The U.S. Senate budget committee just released report entitled Next to Fall: The Climate Driven Insurance Crisis is here – and Getting Worse. Included is a map of non-renewals for 2023, showing that the crisis in the American home insurance market has spread beyond well-known problems in Florida and California. The jump in non-renewals now extends along the Gulf Coast, through Alabama and Mississippi; up the Atlantic seaboard, through the Carolinas, Virginia and into southern New England; inland, to parts of the plains and Intermountain West; and even as far as Hawaii.
Homeowners insurance is now a leading indicator of how climate reality will disrupt every aspect of our lives. And the impact will be enormous. Without homeowner’s insurance, you can’t get (or keep) a mortgage. An ever increasing number of communities will be too dangerous to insure and face falling property values, less tax revenue for basic services and limited ability to respond to disasters.

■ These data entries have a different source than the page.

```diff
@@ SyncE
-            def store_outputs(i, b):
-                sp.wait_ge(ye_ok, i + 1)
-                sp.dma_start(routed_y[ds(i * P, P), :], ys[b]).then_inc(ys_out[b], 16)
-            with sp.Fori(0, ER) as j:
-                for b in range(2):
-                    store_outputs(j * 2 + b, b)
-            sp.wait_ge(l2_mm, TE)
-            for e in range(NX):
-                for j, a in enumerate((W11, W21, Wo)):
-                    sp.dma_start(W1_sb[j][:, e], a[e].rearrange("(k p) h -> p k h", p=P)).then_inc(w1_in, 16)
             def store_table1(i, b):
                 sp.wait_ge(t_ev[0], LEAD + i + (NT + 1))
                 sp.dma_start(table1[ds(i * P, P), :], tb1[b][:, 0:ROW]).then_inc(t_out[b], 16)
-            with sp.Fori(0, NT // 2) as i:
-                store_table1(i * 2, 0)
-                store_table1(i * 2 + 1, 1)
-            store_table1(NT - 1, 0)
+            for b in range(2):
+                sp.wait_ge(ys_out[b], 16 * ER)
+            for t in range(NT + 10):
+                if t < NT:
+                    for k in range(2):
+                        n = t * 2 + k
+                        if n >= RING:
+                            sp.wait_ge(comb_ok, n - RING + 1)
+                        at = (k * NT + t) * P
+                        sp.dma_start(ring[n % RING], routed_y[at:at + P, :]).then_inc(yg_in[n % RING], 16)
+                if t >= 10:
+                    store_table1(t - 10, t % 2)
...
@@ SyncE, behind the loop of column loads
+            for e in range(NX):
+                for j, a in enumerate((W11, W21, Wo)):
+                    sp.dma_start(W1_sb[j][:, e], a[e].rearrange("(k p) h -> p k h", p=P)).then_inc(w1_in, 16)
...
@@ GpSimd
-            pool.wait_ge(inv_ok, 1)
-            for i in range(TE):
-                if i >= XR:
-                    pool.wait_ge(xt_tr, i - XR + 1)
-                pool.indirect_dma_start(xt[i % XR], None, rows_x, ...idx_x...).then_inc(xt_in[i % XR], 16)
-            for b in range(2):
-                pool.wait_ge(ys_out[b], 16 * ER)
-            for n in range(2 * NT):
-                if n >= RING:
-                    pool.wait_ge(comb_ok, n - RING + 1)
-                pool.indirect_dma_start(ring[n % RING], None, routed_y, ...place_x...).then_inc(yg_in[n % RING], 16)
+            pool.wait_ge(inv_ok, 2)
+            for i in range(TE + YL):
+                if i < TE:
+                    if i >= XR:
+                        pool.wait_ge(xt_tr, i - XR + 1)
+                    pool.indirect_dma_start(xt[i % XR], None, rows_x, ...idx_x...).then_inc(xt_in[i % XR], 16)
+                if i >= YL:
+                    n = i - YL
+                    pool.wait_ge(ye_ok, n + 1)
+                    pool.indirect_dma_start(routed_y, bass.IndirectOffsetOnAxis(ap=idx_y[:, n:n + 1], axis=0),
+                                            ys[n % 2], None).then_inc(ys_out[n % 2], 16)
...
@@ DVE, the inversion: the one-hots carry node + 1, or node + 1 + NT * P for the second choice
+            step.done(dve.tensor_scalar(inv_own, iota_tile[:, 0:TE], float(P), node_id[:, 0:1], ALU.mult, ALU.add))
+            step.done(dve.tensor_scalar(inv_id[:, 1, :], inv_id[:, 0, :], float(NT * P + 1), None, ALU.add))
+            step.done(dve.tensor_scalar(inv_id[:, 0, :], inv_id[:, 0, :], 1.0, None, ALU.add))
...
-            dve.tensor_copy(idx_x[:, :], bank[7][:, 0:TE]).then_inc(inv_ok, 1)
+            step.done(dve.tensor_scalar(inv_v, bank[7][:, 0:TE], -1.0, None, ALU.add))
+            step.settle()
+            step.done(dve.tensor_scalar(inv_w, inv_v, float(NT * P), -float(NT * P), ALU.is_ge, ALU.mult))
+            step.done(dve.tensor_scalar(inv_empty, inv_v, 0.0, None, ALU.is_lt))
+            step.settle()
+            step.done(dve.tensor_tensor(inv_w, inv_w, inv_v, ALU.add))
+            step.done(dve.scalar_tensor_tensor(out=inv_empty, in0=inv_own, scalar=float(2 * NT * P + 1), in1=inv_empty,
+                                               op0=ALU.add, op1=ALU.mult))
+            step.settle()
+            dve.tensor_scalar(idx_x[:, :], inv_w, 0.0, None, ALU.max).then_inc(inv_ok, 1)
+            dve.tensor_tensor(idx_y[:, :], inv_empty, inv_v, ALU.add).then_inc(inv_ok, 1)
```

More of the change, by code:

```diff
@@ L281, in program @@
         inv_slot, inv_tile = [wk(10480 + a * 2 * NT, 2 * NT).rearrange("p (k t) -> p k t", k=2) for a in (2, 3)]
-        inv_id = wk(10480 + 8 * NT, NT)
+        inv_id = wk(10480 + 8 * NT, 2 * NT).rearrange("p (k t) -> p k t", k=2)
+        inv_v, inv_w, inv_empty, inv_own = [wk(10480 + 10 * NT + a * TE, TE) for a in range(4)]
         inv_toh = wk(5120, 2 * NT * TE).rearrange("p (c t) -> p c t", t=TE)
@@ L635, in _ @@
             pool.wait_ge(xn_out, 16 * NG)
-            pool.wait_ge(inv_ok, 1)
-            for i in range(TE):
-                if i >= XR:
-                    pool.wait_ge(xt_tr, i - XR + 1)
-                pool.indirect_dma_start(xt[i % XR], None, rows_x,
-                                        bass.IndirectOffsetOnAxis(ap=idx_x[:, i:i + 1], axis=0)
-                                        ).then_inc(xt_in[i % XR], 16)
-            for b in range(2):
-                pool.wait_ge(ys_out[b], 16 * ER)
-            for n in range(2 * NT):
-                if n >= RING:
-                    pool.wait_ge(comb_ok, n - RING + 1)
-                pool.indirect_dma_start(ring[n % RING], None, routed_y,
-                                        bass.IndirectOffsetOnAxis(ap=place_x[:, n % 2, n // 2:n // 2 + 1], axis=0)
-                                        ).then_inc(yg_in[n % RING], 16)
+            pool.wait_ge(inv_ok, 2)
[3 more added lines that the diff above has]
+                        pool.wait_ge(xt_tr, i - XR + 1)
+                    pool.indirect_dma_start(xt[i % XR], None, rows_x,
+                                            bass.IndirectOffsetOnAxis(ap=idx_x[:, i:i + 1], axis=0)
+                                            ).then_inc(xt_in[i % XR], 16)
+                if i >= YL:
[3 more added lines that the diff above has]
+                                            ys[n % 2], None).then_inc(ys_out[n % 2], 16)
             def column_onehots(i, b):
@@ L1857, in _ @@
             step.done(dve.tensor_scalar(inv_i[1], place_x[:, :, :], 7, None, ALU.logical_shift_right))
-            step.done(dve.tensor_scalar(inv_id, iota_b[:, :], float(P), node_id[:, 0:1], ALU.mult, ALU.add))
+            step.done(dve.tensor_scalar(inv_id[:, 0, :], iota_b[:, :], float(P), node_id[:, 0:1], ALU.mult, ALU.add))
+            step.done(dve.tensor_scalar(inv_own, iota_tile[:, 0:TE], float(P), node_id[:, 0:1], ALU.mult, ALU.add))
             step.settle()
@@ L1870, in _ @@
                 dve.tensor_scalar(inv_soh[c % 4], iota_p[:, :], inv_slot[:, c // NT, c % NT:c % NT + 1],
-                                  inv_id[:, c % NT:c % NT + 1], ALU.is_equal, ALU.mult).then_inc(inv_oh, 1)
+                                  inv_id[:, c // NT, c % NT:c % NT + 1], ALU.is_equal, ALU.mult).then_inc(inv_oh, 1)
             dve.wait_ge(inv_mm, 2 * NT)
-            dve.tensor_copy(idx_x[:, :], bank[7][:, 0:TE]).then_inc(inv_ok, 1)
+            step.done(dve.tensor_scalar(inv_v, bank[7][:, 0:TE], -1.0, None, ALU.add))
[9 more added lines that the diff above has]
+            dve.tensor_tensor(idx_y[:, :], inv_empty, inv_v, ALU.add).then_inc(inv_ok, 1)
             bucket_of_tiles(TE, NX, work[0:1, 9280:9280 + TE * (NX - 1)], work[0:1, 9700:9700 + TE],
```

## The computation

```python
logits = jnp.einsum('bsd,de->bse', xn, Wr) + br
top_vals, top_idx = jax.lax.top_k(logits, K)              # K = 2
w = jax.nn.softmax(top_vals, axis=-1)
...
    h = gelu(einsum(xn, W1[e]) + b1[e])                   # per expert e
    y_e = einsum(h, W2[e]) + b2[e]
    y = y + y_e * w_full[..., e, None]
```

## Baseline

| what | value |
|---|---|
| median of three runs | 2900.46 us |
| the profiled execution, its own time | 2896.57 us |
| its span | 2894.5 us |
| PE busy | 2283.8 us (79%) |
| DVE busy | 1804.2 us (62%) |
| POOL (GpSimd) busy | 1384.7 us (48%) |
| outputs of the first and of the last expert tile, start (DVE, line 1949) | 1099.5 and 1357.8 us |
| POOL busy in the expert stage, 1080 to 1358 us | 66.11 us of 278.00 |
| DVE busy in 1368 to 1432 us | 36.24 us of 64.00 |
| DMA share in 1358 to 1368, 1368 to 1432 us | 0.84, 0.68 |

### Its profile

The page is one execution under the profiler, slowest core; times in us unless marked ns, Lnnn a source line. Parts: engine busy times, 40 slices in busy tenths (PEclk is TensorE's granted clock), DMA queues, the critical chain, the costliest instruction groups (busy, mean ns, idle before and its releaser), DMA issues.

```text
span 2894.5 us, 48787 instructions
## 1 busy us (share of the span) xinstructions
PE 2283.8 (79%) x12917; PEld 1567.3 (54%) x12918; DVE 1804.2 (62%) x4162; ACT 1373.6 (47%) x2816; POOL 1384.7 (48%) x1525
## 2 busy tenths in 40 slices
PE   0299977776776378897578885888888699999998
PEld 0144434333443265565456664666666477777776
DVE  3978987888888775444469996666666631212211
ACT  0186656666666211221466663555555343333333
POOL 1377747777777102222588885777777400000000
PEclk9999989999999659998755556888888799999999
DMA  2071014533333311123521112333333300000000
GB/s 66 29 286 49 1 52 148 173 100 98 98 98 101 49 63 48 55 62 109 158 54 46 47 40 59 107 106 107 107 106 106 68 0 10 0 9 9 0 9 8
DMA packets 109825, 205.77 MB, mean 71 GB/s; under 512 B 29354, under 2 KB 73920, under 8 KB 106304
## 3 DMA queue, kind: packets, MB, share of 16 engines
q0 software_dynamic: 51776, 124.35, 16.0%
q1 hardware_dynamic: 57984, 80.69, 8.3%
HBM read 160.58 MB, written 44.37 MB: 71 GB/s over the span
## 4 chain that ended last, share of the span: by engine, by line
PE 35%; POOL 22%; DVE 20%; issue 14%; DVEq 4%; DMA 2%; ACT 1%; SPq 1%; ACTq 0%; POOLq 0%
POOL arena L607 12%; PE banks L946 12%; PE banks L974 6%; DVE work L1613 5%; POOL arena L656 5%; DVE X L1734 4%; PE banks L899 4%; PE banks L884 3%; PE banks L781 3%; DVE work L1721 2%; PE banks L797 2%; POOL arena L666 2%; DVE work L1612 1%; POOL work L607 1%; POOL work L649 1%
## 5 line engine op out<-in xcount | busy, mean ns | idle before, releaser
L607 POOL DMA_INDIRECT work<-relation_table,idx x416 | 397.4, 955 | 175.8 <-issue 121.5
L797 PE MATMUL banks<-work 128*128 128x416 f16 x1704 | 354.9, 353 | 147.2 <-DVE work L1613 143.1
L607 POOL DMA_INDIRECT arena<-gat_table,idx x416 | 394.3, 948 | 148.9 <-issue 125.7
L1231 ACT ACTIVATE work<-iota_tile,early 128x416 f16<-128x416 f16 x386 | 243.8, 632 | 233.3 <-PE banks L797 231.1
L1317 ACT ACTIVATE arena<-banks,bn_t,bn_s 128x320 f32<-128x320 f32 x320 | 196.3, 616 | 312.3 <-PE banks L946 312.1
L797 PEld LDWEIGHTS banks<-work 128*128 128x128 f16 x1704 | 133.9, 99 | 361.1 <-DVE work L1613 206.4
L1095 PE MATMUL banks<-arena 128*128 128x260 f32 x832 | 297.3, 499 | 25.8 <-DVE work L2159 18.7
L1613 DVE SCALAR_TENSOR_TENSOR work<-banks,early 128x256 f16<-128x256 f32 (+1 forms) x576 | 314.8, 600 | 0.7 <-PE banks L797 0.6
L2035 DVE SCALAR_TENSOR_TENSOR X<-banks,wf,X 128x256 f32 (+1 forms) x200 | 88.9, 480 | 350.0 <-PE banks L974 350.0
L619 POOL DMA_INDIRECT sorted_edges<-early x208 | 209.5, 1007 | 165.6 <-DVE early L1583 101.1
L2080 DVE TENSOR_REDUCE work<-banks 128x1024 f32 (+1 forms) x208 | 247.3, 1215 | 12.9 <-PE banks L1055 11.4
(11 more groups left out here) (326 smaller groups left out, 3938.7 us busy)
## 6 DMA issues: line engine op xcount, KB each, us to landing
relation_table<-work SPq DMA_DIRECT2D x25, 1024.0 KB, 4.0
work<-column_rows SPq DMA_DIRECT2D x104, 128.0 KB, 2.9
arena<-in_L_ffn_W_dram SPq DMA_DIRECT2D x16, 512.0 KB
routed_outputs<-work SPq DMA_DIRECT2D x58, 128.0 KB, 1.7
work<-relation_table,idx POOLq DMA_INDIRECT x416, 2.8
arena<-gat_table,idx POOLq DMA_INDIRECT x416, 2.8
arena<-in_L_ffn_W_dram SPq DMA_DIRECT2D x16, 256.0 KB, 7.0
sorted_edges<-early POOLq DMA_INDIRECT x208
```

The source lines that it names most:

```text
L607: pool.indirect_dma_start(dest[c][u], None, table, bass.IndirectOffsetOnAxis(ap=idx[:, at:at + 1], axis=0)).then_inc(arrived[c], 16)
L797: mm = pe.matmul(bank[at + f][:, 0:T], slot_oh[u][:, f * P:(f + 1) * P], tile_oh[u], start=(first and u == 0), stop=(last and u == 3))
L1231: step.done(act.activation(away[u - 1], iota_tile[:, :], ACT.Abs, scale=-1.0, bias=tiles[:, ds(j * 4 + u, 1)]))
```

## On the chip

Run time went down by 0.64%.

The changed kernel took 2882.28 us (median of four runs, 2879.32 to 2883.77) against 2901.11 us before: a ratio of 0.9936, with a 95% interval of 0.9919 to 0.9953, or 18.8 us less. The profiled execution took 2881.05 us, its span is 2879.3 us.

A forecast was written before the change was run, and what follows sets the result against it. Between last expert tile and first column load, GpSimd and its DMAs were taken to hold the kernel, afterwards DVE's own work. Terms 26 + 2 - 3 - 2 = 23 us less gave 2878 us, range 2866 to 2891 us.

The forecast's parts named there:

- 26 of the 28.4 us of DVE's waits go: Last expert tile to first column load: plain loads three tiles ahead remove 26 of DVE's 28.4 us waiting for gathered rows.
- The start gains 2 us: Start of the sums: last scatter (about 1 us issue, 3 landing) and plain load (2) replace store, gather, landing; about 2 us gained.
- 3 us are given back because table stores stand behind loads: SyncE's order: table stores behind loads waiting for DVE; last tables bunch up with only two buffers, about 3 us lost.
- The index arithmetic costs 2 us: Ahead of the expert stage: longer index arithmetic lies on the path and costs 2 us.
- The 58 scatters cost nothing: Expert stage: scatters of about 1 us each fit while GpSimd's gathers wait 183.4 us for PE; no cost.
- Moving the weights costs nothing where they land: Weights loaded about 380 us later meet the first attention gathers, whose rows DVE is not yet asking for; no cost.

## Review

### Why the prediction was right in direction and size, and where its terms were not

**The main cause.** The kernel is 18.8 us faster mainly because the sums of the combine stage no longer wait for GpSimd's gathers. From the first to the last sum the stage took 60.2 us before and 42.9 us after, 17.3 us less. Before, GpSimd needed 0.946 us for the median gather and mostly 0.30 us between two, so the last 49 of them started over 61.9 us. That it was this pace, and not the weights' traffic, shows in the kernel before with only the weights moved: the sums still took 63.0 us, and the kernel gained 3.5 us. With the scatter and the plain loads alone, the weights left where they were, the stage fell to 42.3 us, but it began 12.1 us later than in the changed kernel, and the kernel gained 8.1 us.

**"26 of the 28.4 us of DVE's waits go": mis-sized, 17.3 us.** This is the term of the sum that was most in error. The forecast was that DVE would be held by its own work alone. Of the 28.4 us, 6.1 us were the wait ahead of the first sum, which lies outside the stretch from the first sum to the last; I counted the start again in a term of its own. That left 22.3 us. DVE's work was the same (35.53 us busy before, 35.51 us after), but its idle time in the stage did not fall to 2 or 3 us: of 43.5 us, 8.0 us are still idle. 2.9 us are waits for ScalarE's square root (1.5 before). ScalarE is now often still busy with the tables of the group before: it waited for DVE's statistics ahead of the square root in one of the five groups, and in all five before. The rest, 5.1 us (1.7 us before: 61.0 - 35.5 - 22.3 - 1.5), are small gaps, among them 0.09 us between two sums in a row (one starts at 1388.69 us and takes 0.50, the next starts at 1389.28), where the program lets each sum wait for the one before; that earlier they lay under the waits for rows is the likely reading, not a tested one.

Committee chair Sheldon Whitehouse identified non-renewal data a key indicator “for predicting the likelihood and timing of a significant, systemic economic crash,” as disruption in the insurance market spreads to property values.

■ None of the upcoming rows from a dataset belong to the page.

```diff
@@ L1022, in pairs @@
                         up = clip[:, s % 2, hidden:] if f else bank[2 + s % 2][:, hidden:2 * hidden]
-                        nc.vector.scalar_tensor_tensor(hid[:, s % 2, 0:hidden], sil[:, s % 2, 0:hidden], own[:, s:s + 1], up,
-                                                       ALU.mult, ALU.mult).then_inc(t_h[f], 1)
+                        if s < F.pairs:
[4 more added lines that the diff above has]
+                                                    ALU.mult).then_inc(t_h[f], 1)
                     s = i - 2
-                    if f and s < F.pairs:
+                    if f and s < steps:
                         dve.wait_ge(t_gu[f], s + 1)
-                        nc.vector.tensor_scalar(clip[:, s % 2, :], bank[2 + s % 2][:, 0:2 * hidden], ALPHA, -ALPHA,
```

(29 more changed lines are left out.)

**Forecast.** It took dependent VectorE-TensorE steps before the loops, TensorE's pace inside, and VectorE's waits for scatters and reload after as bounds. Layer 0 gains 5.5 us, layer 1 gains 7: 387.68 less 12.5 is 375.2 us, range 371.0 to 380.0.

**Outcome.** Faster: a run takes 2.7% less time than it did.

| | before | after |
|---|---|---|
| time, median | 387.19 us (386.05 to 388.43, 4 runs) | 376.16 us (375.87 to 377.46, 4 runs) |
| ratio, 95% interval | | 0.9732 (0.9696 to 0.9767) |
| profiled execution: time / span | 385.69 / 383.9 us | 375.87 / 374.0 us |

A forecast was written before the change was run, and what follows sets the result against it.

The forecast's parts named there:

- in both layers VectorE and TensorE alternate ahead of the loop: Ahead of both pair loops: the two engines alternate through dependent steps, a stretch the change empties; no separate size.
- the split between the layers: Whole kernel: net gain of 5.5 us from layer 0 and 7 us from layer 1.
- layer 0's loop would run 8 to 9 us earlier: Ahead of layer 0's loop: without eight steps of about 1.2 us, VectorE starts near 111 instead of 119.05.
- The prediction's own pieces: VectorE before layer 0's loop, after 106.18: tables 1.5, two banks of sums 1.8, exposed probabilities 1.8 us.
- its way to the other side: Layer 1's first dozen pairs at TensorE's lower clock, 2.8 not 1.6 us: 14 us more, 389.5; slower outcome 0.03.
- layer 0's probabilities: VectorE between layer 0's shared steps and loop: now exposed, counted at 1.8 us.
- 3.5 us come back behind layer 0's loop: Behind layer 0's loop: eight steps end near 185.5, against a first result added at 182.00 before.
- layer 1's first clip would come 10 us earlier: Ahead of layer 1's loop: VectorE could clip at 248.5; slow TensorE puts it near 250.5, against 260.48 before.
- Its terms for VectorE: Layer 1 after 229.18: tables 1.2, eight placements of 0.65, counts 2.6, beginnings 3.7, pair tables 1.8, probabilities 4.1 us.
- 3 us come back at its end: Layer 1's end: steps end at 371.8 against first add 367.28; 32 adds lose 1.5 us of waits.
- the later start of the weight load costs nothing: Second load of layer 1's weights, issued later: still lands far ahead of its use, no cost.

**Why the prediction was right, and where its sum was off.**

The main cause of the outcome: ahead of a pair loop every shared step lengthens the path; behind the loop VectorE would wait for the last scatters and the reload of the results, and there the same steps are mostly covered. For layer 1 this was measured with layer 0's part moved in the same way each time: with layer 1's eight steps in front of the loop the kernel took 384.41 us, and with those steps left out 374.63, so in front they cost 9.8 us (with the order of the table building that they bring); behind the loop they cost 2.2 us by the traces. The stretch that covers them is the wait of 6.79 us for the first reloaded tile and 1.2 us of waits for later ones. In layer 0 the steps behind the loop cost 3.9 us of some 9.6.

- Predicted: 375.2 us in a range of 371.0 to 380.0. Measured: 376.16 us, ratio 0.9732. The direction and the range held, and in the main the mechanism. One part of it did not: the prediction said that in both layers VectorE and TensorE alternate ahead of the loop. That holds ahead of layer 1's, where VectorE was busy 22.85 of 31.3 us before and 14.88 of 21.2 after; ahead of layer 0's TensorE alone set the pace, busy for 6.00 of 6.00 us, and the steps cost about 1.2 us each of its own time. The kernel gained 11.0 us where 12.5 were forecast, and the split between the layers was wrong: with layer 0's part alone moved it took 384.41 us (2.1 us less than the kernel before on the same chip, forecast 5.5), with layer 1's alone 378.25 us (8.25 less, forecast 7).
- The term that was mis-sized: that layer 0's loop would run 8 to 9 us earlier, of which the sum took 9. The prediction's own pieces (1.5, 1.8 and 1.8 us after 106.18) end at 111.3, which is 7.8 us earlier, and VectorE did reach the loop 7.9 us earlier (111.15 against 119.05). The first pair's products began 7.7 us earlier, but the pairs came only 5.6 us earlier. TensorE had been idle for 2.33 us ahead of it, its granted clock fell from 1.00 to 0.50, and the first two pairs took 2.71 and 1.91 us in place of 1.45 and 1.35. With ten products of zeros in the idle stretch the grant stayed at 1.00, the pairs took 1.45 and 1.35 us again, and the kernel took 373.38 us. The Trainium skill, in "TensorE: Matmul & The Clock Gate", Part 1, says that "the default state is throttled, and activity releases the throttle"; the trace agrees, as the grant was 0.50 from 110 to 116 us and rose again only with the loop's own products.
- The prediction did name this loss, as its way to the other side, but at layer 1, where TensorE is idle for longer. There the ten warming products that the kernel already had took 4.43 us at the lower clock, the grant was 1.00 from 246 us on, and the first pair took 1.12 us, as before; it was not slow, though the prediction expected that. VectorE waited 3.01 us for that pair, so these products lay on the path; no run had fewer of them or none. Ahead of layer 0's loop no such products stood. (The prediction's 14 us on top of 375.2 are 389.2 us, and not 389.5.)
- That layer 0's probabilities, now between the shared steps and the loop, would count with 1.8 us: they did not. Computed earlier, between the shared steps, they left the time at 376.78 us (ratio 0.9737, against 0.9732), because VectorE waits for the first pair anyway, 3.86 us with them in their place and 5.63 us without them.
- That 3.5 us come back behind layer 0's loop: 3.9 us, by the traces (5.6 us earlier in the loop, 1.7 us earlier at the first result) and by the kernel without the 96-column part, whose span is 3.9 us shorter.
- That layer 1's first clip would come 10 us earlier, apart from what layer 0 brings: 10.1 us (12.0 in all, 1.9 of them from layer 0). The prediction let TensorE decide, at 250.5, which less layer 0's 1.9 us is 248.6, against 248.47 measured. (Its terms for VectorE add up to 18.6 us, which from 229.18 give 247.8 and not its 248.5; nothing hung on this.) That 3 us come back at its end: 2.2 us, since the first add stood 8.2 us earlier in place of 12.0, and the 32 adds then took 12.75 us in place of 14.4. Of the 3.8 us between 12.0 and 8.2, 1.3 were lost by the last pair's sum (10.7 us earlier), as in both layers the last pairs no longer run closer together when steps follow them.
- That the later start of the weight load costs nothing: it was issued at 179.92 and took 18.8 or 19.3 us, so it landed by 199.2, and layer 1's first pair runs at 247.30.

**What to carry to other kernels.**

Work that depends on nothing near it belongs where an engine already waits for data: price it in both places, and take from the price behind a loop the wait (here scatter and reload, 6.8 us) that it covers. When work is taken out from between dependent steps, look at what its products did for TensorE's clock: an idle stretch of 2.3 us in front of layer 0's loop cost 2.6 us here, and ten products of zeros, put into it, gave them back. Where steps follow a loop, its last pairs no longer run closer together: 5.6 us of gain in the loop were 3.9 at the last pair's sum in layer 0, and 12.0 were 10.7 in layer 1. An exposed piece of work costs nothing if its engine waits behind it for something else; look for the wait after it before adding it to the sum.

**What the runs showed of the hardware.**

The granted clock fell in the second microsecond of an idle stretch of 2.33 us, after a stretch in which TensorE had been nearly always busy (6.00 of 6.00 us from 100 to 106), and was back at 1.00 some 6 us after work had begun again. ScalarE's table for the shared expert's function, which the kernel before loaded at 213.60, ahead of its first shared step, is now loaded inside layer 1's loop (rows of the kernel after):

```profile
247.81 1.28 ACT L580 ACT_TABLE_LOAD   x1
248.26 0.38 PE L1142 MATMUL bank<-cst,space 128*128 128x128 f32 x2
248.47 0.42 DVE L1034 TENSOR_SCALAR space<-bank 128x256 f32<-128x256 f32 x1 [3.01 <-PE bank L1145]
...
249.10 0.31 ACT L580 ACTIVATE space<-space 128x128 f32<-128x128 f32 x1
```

“The climate crisis that is coming our way is not just about polar bears, and it’s not just about green jobs,” Mr. Whitehouse said Wednesday during a hearing on the investigation’s findings. “It actually is coming through your mail slot, in the form of insurance cancellations, insurance non-renewals and dramatic increases in insurance costs.”
The New York Times created a helpful visualization of non-renewals by state along with the map shown above. The bottom line, the climate crisis is coming for America and it is not going to stop with “Coastal Elites”.